Several genes have been involved in Hashimoto's thyroiditis pathogenesis, including genes of the immune response (coded in the Human Leukocyte Antigen complex) and thyroid function. Other immunoregulatory genes are involved in the development of Hashimoto's thyroiditis, including the single nucleotide polymorphisms in cytotoxic T lymphocyte-associated antigen four, protein tyrosine phosphatase non-receptor type twenty-two, and CD forty.
Among the environmental factors are insufficient or excessive iodine intake, infections, or the intake of certain medications. Several of the currently used anticancer drugs, such as interferon alpha, may cause autoimmune thyroid dysfunction. The role of smoking and alcohol consumption in the etiopathogenesis of Hashimoto's thyroiditis is still not clear. The data suggest that moderate alcohol consumption may protect against Hashimoto's thyroiditis and the development of overt hypothyroidism. Furthermore, some studies indicate that smoking decreases the levels of thyroid autoantibodies and the risk of hypothyroidism. However, the mechanism for these protective effects of smoking and drinking remains unclear and must be elucidated. In recent years, the influence of stress on the development and course of Hashimoto's thyroiditis has also been investigated. Some studies suggest that stress is involved in the pathogenesis of Hashimoto's thyroiditis, while other evidence indicates that it has no effect. A randomized controlled trial by Markomanolaki et al. showed that managing stress is also important in treating Hashimoto's thyroiditis patients. After eight weeks of stress management intervention, patients demonstrated a reduction in anti-thyroglobulin antibody titers, decreased levels of stress, depression, anxiety and improved lifestyle. Additionally, the adequate levels of vitamin D and selenium may help prevent or delay the onset of Hashimoto's thyroiditis. Moreover, the risk of Hashimoto's thyroiditis is increased in other autoimmune diseases.
The therapy of hypothyroidism as a result of HT is a daily, oral administration of synthetic thyroid hormone-levothyroxine, at a dosage of one point six to one point eight micrograms per kilogram of body weight. The substitution therapy must be taken for life in order to maintain normal T S H levels. In addition to the use of L T four, an appropriate diet and supplementation may be an important aspect of the treatment process. Selenium supplementation is associated with a significant decrease in T P O Ab.
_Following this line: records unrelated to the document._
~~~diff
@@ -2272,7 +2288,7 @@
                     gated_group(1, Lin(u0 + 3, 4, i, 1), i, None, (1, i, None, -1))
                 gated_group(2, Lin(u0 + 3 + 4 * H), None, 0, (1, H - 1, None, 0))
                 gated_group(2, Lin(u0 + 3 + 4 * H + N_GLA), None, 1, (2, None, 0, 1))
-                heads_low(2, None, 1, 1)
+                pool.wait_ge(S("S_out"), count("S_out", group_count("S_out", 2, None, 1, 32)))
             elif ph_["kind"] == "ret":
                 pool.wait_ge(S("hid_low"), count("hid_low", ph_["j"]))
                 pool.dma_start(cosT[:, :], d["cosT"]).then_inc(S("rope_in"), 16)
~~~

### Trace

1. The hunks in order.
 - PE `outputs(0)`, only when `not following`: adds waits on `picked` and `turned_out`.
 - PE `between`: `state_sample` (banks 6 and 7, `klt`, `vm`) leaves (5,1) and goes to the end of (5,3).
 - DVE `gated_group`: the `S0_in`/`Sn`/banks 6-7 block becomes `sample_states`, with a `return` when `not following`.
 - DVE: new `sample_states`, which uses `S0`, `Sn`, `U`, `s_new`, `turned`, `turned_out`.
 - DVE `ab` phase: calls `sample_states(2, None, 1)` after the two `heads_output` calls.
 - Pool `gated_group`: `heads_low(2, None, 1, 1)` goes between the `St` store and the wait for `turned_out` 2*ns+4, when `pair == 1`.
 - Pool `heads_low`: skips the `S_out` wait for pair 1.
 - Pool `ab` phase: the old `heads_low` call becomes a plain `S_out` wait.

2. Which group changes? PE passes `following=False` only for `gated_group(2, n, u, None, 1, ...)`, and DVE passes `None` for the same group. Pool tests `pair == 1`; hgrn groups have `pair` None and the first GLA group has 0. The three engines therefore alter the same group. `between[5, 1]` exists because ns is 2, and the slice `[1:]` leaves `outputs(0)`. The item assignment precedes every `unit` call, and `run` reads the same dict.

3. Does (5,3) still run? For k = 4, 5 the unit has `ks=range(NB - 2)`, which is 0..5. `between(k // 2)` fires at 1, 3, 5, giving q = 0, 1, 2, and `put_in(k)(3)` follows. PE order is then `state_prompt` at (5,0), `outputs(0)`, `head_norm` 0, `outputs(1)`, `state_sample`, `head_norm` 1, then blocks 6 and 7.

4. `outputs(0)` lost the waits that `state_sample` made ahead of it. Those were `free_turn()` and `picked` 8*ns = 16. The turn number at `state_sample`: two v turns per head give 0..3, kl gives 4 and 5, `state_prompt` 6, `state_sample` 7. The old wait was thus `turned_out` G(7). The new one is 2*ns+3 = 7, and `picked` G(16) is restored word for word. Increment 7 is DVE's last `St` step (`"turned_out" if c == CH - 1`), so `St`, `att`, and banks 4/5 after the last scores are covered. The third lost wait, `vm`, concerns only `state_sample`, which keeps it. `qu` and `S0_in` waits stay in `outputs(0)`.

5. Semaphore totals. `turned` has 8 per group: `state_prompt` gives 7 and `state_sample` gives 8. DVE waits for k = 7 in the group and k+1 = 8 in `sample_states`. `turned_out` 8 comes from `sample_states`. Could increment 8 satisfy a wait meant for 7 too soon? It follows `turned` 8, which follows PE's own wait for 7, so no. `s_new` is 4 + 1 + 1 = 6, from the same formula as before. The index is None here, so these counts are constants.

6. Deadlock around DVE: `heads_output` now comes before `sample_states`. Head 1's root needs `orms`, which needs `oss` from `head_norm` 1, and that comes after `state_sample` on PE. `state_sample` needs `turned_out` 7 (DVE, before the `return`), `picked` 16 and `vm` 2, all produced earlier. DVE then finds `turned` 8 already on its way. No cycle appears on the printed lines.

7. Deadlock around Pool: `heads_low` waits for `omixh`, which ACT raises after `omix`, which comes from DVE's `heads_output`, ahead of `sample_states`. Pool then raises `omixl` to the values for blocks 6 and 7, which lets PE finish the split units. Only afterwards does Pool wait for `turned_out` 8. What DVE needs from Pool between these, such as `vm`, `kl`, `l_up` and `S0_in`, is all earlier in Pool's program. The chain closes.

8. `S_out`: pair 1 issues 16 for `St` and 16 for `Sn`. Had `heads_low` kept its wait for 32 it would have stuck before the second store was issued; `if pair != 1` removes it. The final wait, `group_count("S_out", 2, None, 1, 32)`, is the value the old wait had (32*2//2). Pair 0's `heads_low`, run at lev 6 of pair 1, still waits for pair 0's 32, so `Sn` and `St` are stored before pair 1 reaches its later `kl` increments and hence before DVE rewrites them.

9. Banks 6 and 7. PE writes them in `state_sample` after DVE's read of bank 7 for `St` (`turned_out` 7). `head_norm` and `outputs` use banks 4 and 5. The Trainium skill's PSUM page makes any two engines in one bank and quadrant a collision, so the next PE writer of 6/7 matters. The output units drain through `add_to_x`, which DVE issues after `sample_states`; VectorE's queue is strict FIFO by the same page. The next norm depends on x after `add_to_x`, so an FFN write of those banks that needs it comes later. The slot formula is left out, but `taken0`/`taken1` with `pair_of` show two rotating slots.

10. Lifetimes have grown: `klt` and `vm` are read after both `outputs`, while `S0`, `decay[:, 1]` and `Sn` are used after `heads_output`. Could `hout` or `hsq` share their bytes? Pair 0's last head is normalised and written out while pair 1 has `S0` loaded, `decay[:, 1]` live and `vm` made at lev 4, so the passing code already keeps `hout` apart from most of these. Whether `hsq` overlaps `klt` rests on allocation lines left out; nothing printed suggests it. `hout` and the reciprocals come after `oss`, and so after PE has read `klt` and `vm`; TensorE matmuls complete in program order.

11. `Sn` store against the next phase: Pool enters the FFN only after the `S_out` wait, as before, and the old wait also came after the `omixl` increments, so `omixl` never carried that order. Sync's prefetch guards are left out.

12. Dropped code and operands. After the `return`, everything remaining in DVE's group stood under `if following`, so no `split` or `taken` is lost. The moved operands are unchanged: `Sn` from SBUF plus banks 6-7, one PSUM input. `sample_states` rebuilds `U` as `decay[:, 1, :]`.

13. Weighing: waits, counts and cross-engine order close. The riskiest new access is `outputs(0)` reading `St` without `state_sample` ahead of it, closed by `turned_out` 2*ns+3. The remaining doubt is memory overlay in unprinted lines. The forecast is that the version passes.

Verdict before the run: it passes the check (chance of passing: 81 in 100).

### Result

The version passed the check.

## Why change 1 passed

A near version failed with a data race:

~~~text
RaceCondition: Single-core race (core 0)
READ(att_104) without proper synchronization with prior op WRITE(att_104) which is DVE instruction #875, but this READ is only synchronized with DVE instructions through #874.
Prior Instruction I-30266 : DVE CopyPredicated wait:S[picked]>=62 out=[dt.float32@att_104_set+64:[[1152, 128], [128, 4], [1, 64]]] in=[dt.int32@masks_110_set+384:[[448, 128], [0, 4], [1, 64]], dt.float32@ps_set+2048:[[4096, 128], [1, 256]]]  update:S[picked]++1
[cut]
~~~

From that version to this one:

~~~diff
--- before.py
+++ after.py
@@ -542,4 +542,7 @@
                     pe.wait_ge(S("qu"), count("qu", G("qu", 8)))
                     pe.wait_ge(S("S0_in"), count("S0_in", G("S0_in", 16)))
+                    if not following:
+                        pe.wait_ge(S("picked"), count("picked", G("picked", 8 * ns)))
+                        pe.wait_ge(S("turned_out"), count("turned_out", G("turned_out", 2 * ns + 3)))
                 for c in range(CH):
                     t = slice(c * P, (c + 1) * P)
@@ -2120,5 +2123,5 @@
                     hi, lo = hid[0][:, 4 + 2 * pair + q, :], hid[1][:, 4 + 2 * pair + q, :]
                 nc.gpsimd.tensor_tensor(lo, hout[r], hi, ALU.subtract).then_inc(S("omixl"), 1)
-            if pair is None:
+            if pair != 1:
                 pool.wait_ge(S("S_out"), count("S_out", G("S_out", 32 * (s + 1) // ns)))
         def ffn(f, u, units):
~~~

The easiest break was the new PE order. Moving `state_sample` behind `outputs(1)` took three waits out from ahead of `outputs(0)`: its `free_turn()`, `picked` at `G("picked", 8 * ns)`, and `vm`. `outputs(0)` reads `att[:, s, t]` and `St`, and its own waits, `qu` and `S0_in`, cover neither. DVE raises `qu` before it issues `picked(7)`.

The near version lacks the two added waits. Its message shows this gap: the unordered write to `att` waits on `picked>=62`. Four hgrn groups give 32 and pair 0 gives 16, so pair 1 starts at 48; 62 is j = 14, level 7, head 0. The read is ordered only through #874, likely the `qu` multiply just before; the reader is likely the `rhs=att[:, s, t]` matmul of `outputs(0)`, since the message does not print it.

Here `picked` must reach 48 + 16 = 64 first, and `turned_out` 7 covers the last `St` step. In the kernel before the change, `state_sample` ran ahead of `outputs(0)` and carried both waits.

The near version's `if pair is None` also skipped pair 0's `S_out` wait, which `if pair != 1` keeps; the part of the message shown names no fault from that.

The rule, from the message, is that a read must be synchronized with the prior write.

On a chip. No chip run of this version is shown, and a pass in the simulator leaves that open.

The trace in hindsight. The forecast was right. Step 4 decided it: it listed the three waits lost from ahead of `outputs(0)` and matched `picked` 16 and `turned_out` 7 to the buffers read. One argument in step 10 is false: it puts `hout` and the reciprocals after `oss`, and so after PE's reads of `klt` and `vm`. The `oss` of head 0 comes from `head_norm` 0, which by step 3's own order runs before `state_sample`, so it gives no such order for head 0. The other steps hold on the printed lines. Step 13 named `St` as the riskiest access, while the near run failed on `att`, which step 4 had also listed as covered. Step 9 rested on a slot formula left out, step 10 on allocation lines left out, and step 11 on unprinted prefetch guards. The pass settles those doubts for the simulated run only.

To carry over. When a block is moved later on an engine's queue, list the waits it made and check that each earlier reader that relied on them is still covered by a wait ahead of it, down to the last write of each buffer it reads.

On the other hand, inadequate dietary selenium intake may exacerbate HT. Moreover, recent data demonstrated that vitamin D supplementation may have a beneficial effect on the course of HT.
In this review, based on the current literature, the influence of micronutrients and the effectiveness of selected types of diets in the treatment of HT were assessed. We investigated the relationship between micronutrient supplementation, including vitamin D and selenium, and Hashimoto's thyroiditis. It has also not been established whether a gluten-free diet is necessary or whether any other diet may be of benefit in HT patients. Nutritional and supplementation guidelines for patients with Hashimoto's thyroiditis to improve health and quality of life and reduce the incidence of complications have still not been developed. Moreover, there was a need to summarize the current knowledge about the effect of overweight or obesity on the risk of metabolic disorders and the role of oxidative stress in HT patients. Their influence on the course of Hashimoto's thyroiditis has not been elucidated. We have tried to present a comprehensive view of these patients.